Even this hasn’t fazed Peiris. Because of PowerPoint’s large user base, which has become accustomed to the program over the course of many years, the company won’t be able to make major changes to the program, he argued. Hoffman, the movement’s original backer, predicted that “when people would say you had to build mobile-only, or mobile-first, products to do mobile,” the same would be true in artificial intelligence. One cannot simply “AI-ize” a product by welding AI onto its exterior.

Tome has also tried to find allies, like Google’s CEO Eric Schmidt and the heads of Airtable, Notion, and Zoom’s venture arm. In artificial intelligence, Tome has built investor ties to OpenAI, which gives it early access to GPT-4. It has also brought on board Mostaque, the CEO of Adept AI Labs, and the CEOs of Copy.ai and Weights & Biases as personal investors. Because of an OpenAI outage, Tome users, like this reporter, were unable to make presentations for a while on Tuesday. In response, Peiris said he would meet with Anthropic, a competitor to both Stability AI and OpenAI, next week to talk about how to combine their models into a business solution.

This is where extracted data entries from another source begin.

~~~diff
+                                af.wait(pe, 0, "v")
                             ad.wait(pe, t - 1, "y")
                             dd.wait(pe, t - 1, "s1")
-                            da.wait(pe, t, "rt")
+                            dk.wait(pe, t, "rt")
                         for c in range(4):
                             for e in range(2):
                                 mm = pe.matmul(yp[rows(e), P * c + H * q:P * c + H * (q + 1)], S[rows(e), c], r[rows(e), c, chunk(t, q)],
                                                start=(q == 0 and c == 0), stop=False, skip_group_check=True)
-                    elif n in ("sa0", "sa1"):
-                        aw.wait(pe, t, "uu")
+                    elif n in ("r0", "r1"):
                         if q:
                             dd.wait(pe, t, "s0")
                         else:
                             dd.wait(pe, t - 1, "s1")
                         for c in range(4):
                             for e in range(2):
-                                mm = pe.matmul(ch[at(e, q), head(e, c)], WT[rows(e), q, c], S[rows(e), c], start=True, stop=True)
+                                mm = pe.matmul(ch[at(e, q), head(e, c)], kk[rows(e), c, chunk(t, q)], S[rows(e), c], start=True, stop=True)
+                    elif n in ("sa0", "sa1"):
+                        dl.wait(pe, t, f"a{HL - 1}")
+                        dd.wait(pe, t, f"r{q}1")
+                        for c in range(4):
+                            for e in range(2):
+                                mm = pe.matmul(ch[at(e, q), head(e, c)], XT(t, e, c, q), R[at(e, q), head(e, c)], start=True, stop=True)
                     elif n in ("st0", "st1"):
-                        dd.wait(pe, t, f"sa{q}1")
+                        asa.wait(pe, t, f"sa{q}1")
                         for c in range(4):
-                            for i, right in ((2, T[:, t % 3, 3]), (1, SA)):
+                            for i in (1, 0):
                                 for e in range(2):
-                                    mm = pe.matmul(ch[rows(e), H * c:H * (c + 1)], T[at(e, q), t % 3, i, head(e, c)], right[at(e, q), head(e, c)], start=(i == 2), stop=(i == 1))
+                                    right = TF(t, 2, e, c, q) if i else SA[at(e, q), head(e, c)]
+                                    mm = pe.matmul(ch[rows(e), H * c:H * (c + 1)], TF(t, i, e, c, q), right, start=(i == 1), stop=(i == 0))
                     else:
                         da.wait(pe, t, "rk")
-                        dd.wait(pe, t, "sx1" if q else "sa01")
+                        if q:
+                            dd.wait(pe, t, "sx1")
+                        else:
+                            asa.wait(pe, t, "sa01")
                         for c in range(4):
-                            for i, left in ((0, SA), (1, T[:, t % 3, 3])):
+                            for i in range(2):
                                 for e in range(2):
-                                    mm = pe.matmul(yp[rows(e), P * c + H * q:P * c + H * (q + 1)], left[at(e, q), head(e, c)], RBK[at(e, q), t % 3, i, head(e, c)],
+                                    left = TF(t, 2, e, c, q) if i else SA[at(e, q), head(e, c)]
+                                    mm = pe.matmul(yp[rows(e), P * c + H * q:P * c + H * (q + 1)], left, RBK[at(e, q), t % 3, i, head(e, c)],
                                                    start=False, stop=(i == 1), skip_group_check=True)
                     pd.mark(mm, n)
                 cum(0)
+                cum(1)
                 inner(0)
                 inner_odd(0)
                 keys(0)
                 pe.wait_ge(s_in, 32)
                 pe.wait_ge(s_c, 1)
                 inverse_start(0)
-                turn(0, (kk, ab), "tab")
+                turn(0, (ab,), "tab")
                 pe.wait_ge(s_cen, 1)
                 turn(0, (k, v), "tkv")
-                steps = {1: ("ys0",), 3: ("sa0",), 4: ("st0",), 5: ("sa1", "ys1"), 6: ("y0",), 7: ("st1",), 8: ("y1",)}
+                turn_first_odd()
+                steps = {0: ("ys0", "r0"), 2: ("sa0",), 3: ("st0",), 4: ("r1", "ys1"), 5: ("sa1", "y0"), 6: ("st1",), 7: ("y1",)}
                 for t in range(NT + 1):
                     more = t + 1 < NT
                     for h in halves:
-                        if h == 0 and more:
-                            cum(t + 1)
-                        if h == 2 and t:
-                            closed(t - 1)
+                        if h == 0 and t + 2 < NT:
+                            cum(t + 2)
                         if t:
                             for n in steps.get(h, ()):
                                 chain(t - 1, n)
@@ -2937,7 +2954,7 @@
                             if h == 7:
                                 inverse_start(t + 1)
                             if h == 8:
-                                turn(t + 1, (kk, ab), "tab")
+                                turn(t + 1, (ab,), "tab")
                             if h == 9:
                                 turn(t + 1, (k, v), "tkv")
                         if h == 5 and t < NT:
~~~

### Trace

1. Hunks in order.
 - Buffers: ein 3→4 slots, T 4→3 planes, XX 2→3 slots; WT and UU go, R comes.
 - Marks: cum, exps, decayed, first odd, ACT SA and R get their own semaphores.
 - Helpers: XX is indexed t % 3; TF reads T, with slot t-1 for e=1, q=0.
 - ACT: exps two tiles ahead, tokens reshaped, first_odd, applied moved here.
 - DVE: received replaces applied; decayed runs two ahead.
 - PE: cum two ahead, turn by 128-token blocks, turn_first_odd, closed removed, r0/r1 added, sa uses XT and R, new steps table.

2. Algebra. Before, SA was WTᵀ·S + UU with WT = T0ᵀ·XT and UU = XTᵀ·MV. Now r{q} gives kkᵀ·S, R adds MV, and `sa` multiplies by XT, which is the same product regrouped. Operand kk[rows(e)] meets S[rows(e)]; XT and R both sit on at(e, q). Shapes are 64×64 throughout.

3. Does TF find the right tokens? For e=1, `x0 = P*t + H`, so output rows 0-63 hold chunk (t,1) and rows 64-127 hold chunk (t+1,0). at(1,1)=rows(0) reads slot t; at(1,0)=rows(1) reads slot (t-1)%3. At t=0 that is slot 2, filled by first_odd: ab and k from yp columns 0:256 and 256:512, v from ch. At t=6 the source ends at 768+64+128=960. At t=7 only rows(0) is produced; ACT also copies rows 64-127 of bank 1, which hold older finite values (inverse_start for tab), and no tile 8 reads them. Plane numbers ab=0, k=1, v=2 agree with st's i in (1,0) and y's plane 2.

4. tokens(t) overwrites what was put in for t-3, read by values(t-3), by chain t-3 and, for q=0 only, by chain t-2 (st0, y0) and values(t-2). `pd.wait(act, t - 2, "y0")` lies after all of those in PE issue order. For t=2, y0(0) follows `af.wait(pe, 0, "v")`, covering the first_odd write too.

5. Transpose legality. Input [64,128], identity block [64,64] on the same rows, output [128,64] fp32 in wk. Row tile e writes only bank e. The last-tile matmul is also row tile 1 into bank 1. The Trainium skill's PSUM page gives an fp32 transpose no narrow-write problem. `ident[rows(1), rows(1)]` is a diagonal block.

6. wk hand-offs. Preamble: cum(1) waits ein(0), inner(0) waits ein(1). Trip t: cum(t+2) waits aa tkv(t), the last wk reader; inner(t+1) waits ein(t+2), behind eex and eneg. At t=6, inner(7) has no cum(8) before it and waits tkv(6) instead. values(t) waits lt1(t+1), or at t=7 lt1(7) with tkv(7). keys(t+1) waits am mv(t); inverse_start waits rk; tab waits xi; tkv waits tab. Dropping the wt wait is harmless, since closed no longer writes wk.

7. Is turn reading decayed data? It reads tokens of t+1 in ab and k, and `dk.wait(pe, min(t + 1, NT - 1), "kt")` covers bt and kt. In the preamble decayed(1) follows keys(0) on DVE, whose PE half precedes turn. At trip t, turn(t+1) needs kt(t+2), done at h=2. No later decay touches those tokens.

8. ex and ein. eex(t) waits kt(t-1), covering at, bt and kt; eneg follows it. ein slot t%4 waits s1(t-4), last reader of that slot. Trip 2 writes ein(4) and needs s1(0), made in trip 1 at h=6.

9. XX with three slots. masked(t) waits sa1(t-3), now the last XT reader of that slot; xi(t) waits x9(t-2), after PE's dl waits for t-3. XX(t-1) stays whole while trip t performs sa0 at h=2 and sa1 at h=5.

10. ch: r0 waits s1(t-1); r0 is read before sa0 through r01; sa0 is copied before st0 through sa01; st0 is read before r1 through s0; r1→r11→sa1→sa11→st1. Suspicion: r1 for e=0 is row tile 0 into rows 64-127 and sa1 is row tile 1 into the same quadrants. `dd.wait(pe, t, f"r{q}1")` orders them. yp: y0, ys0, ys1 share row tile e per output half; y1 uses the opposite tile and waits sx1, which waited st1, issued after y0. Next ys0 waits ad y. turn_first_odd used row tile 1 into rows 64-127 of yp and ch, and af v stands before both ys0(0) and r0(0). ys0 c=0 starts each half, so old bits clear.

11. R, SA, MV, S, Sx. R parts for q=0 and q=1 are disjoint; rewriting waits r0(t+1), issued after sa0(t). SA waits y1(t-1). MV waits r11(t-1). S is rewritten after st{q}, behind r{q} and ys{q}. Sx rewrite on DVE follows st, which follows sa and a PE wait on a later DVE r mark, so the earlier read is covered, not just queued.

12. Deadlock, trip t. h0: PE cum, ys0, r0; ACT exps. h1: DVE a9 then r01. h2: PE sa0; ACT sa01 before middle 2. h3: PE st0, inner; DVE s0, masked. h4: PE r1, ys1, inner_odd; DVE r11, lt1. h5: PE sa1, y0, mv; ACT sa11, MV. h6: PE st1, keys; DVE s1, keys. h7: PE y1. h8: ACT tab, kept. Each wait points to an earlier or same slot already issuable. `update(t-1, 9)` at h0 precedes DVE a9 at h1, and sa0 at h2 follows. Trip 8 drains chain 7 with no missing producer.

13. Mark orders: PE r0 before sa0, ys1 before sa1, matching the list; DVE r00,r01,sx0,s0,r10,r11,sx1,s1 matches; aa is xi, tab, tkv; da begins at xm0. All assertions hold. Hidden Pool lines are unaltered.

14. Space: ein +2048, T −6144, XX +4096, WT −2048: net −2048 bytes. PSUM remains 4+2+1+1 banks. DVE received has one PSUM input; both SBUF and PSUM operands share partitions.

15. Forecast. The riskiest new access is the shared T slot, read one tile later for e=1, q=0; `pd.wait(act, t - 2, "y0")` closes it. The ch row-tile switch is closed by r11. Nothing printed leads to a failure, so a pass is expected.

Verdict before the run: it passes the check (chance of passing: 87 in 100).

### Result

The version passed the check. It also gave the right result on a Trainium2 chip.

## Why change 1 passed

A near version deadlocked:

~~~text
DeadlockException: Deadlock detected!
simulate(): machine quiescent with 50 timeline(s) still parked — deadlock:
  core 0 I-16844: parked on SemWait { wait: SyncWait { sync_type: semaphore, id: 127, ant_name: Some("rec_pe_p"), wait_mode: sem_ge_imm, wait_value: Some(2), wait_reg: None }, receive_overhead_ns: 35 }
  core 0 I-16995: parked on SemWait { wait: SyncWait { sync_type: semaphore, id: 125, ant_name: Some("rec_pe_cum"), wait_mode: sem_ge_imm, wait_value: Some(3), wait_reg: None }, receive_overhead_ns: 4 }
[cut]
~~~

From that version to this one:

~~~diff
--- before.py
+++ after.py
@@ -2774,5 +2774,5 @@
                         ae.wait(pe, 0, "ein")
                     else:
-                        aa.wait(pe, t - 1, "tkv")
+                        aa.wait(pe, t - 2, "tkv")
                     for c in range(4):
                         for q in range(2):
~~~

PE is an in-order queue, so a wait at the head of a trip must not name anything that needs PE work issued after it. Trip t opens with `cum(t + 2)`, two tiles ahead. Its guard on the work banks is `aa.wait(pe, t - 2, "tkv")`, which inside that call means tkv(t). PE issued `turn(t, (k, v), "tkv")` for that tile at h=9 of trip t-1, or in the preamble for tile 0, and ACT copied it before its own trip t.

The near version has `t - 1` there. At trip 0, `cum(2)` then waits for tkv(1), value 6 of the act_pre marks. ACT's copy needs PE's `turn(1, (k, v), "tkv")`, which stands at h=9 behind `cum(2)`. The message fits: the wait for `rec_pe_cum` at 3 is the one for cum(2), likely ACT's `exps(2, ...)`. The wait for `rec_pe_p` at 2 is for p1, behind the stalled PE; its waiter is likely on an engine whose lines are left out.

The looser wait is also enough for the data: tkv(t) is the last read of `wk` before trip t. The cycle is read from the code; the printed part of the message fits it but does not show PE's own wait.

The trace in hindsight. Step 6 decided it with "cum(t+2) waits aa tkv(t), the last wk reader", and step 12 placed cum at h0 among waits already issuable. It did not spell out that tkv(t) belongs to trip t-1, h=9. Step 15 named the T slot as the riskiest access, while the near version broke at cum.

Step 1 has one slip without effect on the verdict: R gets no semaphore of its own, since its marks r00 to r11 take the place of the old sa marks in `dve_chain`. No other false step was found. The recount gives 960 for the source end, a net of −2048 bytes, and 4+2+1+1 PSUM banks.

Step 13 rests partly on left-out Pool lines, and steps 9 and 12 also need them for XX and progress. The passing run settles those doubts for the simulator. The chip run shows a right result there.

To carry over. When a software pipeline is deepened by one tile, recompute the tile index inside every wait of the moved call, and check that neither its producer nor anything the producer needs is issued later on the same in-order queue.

“I don’t see a world where you press a button and your pitch deck is done.”

In the coming months, Tome’s creators plan to build and maintain their own specially trained models to make its generations even more advanced; they describe a future in which teams can embed real-time, automatically updated Figma files or user metrics directly from a customer’s database while also permitting collaborative live feedback to change outputs by color scheme or tone. To paraphrase Peiris: “I don’t see a world where you press a button and your pitch deck is done, and you send it to VCs, and they wire you money.”

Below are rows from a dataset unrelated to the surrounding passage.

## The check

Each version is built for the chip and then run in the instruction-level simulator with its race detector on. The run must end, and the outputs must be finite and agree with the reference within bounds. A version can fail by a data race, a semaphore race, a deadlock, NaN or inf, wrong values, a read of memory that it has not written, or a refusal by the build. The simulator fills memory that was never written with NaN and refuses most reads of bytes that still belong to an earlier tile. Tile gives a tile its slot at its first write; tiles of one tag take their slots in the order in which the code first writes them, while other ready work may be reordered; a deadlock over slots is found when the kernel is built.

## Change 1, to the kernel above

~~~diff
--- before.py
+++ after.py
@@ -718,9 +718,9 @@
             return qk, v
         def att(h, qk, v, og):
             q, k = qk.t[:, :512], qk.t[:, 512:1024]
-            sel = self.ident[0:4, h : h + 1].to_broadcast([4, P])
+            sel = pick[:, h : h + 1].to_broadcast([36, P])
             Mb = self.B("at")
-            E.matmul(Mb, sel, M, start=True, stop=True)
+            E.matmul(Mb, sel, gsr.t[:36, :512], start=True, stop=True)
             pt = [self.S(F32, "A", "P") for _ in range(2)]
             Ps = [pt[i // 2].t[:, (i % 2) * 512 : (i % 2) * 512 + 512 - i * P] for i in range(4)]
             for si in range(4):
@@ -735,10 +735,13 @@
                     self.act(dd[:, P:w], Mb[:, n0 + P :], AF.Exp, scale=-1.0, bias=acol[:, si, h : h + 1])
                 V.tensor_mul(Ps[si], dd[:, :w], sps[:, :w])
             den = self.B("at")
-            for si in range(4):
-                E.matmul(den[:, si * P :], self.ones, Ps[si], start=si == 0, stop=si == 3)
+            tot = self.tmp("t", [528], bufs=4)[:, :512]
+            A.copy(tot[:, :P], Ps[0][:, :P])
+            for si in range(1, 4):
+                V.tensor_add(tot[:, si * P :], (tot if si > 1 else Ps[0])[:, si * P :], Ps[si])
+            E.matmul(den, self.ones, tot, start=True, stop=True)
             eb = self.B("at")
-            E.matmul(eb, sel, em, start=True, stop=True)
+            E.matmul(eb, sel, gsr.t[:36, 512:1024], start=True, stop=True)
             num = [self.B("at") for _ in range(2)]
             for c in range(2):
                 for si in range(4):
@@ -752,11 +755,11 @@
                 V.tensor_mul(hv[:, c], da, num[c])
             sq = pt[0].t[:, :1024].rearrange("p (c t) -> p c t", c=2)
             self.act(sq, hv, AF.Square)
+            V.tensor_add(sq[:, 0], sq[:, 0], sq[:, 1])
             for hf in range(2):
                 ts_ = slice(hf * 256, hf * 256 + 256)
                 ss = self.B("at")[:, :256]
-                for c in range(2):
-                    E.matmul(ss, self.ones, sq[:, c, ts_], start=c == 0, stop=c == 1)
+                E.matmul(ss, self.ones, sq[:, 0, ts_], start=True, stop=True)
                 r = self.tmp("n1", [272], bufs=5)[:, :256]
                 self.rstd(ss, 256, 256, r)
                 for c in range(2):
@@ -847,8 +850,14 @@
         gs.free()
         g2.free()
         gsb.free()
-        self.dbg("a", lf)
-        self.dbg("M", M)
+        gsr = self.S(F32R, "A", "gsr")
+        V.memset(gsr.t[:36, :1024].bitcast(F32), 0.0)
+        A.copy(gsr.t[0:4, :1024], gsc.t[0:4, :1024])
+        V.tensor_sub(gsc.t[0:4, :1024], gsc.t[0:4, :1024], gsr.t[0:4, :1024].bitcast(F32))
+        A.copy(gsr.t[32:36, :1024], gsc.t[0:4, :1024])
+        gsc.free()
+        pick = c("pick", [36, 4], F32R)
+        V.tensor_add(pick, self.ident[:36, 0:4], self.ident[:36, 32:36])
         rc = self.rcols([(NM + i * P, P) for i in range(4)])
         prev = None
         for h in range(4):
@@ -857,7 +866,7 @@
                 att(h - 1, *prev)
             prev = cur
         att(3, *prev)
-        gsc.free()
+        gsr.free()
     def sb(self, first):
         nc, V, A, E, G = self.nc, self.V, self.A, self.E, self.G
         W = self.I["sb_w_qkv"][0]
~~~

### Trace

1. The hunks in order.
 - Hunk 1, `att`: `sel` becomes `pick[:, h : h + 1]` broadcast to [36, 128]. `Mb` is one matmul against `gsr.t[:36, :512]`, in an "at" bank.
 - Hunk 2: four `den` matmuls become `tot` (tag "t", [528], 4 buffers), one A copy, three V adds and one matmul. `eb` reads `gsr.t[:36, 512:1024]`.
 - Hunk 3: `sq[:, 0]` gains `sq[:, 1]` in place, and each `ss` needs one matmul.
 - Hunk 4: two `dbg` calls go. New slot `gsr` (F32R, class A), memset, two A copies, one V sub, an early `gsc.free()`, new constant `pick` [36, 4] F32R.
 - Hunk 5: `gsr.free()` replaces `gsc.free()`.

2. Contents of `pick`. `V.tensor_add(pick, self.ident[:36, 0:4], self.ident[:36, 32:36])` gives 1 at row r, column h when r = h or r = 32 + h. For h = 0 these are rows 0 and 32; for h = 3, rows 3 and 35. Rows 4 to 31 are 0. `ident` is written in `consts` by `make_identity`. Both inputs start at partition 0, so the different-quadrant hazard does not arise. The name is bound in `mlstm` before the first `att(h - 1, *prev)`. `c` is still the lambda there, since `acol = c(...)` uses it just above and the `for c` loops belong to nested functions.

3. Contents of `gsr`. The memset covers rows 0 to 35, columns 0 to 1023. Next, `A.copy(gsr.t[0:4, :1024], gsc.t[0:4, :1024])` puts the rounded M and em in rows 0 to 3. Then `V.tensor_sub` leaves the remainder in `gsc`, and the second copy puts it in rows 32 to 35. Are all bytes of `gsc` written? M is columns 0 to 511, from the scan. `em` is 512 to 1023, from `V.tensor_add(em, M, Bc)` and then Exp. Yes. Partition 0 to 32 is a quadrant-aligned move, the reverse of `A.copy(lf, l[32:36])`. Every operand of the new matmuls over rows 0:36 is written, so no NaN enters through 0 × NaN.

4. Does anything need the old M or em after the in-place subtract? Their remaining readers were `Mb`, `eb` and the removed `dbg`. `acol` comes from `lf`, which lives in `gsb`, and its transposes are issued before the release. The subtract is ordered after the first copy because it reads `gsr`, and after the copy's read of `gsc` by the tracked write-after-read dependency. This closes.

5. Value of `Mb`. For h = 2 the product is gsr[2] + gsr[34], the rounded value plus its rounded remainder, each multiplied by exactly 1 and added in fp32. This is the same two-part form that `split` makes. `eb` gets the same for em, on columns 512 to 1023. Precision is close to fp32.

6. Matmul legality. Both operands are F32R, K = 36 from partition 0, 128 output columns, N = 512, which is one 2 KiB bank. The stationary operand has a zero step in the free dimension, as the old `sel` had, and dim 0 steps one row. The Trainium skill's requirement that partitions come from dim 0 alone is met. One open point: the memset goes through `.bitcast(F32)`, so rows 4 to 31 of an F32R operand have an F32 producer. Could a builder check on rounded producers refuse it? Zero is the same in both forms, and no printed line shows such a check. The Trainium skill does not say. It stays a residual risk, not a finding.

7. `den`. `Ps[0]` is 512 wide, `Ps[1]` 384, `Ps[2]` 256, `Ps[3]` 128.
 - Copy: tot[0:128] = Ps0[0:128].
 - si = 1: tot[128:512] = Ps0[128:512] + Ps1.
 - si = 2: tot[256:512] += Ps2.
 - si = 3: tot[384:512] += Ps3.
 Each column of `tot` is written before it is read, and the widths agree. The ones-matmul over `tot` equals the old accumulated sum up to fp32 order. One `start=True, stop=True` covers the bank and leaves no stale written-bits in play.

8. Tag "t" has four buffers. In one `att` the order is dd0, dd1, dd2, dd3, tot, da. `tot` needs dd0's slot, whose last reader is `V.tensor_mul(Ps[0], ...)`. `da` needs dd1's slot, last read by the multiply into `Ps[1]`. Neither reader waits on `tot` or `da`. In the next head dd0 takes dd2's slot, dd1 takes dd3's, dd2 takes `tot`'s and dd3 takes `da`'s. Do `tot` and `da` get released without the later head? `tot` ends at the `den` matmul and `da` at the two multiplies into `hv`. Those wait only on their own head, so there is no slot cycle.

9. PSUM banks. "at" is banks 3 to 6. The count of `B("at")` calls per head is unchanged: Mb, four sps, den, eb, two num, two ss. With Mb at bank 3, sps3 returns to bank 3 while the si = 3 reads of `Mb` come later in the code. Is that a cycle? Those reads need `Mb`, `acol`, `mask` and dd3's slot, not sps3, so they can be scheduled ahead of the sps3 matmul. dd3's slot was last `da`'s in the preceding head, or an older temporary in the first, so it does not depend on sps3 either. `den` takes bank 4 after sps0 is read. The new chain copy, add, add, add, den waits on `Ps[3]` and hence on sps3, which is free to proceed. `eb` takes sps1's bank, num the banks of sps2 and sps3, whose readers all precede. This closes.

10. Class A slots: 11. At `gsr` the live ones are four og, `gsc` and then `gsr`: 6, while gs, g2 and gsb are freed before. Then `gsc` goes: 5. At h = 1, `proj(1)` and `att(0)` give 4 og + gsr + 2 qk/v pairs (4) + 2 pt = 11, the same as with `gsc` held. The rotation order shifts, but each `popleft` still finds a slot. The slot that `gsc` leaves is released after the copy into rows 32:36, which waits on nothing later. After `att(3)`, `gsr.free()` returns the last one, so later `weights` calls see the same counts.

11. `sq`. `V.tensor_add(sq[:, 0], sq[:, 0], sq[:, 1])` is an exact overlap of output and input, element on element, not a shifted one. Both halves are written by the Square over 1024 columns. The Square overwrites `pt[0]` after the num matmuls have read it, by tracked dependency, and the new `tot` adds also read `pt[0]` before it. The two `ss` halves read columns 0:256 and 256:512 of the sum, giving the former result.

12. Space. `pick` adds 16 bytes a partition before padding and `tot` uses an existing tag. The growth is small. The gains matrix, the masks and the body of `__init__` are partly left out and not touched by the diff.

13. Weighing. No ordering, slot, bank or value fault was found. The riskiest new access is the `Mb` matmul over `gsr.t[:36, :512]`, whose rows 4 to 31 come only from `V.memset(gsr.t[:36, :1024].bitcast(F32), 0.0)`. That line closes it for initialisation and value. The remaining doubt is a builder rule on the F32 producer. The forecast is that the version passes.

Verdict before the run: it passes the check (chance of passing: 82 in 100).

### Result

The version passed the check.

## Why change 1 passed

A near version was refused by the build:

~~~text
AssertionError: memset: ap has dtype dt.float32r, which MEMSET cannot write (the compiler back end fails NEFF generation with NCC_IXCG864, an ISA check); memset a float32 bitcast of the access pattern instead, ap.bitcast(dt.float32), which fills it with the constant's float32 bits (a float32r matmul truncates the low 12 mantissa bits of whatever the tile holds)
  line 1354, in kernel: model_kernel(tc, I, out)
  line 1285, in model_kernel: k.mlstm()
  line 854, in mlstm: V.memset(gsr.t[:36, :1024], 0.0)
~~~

At least one early adopter learned the hard way that not everyone is going to be thrilled by projects that are aided by TOME. When a high school teacher found out that one of her students had made a presentation in Tome for class, Liriani tweeted (with the student’s permission) screenshots of emails from that student. To prove that they had not deviated from Tome’s AI generations in any way, they provided logs at the student’s request. The teacher gave the student a second chance to turn in the project in the required Google Slides format and for up to 70% of the original grade.